O afloramento deste princípio não é despiciendo no recente caso Skripal. Desde logo porque alguns argumentos pró-Rússia se fundam na validade deste princípio e na exagerada ação conjunta dos Estados consubstanciada na suspensão das relações diplomáticas. Mas também porque há quem defenda que os princípios garantísticos do processo penal, como já vimos de consagração universal, não podem ser aplicados nas relações entre Estados ou, no limite, para produzirem efeito teriam de se ver suportados por indício inequívoco e consequente decurso processual. Estou em crer que não é exatamente assim. Os Estados, os mais antigos sujeitos do direito internacional, desempenham uma certa função de antonomásia, ou seja, são ao mesmo tempo produtores e destinatários de normas convencionais: produtores porque participam na conclusão dos tratados, contribuindo para a sua vinculação; e destinatários porque se obrigam à submissão das estipulações por eles produzidas.

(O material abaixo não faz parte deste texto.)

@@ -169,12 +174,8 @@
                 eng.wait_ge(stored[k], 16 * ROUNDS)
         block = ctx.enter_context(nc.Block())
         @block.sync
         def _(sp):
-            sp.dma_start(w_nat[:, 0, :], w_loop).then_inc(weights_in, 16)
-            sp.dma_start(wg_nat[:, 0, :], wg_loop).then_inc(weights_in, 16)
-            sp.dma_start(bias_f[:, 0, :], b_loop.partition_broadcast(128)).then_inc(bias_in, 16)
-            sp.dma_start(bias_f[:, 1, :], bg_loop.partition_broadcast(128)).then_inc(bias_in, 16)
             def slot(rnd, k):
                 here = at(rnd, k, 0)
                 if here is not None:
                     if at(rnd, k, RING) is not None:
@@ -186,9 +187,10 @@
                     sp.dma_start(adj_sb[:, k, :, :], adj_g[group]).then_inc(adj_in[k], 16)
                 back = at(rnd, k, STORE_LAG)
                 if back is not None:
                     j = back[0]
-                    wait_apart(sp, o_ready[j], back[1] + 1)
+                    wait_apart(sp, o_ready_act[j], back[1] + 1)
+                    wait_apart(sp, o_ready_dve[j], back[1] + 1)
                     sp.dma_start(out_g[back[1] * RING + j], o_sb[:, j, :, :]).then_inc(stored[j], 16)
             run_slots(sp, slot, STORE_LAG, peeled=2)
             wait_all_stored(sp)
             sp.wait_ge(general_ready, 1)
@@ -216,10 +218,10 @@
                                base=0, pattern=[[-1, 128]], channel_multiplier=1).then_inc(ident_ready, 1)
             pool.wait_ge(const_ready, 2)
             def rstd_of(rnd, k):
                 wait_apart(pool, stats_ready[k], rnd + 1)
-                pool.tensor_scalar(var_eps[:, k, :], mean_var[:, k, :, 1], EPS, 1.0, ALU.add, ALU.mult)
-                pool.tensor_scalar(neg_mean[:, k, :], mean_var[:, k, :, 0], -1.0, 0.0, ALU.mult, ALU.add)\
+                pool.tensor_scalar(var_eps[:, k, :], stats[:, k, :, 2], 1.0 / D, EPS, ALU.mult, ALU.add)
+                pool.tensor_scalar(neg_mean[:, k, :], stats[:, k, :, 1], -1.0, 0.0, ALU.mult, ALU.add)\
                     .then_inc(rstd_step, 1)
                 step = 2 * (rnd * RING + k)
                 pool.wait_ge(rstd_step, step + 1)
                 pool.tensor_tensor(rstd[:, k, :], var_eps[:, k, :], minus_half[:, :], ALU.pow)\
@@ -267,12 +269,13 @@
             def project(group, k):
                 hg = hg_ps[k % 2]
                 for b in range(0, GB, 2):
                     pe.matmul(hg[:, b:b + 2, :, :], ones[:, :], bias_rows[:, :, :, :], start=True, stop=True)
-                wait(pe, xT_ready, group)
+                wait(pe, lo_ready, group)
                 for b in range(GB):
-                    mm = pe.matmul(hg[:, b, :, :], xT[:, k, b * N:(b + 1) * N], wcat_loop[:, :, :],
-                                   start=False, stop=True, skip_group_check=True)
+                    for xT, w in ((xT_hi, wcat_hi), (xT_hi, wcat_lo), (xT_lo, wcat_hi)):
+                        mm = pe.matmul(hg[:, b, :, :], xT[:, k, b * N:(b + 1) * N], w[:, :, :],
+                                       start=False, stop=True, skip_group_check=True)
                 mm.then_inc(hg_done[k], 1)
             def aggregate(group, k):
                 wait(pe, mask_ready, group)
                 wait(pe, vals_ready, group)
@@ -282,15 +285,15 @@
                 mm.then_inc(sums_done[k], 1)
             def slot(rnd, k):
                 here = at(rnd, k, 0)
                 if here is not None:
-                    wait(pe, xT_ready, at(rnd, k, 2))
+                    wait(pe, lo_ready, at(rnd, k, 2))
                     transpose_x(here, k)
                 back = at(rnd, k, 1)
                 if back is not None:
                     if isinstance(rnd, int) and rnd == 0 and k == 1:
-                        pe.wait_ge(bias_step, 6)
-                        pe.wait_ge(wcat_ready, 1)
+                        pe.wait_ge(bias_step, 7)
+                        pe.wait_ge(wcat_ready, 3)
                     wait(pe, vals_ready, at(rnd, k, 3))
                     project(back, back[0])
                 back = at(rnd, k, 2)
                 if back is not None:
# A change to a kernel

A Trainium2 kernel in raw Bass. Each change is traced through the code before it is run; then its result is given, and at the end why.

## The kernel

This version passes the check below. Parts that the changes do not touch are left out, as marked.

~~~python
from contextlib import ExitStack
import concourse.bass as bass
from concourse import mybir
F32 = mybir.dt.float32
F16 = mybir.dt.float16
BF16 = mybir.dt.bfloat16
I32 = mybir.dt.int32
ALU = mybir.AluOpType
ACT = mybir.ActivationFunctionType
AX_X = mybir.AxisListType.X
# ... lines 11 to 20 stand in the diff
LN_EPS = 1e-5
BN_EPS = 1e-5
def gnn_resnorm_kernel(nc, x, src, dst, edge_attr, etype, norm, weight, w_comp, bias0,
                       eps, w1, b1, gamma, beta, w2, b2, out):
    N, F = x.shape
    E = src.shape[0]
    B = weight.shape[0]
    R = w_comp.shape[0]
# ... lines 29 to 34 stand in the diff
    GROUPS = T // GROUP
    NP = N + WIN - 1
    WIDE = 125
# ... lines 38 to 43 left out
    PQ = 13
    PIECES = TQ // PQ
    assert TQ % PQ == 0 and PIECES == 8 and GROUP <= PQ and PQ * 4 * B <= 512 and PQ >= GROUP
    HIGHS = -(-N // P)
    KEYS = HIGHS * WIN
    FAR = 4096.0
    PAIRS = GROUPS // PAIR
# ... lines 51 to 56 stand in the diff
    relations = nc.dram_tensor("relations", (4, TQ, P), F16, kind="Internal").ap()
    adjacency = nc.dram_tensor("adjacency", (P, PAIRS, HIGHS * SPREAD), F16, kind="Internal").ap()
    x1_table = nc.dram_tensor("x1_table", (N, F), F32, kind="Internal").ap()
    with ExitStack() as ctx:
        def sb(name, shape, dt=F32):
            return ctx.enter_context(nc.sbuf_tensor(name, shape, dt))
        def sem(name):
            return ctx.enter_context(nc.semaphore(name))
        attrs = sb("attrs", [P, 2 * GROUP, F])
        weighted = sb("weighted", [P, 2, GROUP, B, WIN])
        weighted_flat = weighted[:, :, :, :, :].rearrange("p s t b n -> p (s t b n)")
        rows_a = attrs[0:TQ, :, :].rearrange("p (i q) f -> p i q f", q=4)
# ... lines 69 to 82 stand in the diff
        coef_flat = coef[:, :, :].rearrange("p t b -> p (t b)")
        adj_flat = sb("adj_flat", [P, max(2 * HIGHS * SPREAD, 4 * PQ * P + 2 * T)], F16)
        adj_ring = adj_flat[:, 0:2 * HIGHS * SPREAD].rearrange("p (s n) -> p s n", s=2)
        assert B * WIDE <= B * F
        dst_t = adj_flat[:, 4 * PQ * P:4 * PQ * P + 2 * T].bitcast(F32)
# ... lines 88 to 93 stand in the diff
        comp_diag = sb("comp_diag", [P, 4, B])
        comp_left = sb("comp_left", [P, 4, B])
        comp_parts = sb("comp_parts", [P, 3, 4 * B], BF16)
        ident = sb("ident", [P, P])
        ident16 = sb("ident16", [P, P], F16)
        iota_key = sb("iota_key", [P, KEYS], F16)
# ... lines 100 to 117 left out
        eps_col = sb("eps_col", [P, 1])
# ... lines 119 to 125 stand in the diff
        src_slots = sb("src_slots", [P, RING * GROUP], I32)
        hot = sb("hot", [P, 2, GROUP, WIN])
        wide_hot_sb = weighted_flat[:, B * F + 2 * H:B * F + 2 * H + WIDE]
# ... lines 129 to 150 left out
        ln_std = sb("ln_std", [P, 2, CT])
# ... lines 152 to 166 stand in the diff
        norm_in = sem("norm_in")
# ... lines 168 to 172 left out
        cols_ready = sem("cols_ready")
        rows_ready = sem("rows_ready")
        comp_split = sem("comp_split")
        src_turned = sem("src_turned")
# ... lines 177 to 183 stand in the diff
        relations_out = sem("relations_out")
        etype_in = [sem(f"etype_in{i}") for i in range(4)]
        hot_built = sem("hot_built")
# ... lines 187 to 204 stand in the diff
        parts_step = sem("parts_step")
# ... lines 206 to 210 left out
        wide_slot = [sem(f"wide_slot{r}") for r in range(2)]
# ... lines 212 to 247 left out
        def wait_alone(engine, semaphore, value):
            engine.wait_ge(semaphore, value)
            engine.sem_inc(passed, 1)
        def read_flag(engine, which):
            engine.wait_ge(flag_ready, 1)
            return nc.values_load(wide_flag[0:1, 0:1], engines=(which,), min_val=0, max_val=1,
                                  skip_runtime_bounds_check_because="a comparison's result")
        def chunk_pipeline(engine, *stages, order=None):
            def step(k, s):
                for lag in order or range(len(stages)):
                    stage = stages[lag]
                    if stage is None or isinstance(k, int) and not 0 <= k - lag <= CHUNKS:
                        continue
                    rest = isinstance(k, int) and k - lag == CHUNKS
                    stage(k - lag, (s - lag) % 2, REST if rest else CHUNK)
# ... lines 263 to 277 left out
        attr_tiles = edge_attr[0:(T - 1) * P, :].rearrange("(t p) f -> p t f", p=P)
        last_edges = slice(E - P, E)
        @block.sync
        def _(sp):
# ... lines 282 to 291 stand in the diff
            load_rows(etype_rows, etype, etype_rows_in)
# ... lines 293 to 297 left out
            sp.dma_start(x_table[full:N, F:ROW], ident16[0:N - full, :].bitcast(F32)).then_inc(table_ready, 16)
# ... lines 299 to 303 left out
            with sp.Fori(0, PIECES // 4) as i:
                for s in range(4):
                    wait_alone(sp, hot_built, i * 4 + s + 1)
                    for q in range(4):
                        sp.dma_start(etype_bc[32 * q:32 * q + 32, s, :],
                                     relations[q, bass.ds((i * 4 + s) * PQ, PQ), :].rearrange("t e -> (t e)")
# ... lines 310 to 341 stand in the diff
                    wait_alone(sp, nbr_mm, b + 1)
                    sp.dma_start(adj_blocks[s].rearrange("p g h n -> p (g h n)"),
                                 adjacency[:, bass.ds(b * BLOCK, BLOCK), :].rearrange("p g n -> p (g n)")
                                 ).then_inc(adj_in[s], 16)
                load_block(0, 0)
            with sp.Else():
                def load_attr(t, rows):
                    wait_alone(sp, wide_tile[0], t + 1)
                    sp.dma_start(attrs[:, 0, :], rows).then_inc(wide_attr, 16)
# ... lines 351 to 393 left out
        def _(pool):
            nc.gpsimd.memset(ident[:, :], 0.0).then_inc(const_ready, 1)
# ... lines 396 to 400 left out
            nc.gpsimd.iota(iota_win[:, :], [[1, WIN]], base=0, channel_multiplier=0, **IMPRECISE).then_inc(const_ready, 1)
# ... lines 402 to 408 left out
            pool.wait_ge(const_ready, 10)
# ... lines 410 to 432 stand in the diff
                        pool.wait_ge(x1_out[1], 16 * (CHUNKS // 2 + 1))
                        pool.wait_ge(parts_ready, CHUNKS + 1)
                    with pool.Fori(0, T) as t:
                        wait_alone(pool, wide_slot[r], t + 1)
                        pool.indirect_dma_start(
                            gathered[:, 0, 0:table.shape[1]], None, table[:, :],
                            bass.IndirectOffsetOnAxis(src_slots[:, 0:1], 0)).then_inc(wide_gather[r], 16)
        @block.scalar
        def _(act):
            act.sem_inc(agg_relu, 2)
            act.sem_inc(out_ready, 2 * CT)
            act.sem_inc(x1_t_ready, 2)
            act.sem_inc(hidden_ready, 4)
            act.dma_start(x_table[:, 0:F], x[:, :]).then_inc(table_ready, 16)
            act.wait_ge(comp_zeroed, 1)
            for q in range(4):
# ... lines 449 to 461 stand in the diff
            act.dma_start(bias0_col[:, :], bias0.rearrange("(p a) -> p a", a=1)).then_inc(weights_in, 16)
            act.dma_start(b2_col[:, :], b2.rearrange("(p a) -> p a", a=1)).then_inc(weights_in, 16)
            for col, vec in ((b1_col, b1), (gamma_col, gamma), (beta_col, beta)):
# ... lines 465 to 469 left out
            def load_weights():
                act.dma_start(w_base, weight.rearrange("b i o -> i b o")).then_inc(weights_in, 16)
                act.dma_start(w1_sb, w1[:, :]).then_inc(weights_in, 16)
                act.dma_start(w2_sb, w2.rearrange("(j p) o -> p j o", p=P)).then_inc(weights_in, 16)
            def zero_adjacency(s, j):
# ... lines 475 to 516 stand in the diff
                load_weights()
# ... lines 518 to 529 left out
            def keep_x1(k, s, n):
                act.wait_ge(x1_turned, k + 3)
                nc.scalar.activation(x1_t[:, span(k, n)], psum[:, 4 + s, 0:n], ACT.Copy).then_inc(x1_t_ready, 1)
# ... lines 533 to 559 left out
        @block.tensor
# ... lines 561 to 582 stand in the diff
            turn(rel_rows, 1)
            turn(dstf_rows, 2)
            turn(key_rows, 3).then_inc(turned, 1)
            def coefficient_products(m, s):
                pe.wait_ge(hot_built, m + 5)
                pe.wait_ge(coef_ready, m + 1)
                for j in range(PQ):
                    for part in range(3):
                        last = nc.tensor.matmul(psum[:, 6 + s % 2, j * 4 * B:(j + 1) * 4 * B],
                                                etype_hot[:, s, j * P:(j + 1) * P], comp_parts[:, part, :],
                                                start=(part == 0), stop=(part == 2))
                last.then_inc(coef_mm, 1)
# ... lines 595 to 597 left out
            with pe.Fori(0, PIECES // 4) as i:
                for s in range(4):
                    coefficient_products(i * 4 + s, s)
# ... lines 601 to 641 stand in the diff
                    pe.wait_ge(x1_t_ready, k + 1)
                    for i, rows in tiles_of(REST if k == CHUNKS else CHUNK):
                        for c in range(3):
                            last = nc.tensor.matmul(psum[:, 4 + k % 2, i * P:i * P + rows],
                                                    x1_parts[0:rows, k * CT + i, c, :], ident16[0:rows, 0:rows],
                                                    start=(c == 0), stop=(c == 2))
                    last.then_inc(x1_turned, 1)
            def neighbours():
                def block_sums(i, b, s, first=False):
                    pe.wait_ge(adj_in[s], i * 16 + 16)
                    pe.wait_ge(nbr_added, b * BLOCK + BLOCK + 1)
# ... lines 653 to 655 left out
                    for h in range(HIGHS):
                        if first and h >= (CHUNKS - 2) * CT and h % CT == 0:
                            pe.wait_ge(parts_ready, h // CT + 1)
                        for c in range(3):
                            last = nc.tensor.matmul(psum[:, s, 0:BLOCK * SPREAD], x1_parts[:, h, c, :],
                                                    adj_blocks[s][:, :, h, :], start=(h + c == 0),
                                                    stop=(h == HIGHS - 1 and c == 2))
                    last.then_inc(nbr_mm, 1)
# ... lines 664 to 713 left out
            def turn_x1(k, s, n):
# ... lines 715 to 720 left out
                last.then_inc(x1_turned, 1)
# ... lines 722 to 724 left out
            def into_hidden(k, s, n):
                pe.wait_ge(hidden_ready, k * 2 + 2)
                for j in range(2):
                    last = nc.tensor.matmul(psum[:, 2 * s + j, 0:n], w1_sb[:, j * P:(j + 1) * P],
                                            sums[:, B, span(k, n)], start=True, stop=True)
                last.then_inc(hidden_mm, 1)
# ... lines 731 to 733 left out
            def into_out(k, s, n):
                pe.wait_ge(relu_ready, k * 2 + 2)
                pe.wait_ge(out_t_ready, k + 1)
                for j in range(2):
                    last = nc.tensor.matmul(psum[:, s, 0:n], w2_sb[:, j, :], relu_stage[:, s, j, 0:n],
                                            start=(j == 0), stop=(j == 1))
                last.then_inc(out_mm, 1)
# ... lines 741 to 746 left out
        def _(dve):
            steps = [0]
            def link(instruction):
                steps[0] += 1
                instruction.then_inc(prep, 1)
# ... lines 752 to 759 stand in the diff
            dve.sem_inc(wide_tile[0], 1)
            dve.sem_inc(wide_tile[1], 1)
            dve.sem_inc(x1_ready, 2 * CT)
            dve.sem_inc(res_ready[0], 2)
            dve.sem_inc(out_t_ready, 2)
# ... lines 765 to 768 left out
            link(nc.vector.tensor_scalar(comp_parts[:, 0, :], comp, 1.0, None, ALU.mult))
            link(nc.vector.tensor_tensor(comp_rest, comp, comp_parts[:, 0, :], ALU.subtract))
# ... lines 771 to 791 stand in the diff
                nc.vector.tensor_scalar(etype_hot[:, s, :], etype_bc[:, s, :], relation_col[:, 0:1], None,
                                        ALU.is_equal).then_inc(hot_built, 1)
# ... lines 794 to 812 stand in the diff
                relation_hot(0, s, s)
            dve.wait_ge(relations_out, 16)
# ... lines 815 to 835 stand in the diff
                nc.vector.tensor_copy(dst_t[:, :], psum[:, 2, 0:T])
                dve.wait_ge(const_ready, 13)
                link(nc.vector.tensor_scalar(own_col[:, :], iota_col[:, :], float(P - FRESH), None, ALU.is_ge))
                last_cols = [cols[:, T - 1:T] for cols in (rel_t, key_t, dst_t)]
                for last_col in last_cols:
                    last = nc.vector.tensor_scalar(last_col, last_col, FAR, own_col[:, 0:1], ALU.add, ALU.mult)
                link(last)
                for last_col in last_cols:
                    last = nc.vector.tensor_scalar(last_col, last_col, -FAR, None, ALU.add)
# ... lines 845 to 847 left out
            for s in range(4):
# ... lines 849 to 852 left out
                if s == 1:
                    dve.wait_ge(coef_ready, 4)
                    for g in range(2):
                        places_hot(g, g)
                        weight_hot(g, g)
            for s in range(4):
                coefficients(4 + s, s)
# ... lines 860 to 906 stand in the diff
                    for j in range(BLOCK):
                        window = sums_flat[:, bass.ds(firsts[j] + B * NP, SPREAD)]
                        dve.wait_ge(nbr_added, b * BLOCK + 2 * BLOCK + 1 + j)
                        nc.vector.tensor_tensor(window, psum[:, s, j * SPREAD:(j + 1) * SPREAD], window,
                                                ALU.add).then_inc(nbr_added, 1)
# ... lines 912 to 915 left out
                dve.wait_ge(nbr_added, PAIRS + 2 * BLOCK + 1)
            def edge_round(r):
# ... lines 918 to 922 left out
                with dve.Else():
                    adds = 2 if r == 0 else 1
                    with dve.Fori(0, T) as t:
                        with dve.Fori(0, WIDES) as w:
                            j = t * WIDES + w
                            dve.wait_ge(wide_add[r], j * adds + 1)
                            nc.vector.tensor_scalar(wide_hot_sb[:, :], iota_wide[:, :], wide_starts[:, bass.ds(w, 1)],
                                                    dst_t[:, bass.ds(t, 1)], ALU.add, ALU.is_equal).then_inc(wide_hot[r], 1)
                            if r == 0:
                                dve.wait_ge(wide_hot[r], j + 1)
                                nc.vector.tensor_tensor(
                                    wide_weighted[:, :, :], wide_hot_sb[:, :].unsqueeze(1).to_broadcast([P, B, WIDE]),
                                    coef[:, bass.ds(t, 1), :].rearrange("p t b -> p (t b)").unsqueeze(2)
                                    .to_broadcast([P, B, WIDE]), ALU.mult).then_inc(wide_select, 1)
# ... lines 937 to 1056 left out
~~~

Em Portugal, o princípio da presunção de inocência encontra-se na base do processo penal tal como o conhecemos, coexistindo numa abordagem puramente processual e noutra profundamente ligada à dignidade da pessoa humana perante o poder punitivo do Estado. Já perante o sistema jurídico anglo-saxónico, a matéria do princípio da presunção de inocência encontra-se interligada com o princípio do processo equitativo e do direito a um julgamento justo ligado à prova e ao seu respetivo ónus, possuindo por excelência aplicação apenas em sede de julgamento – podendo dizer-se que revela um certo alheamento em relação à forma como o suspeito é tratado em momento prévio ao julgamento e à própria obtenção da prova, reportando-se tão-só à apreciação dos indícios reunidos em julgamento e garantindo-o de forma justa e equiponderante ao poder do Estado. E estas duas realidades coexistem igualmente nos textos internacionais.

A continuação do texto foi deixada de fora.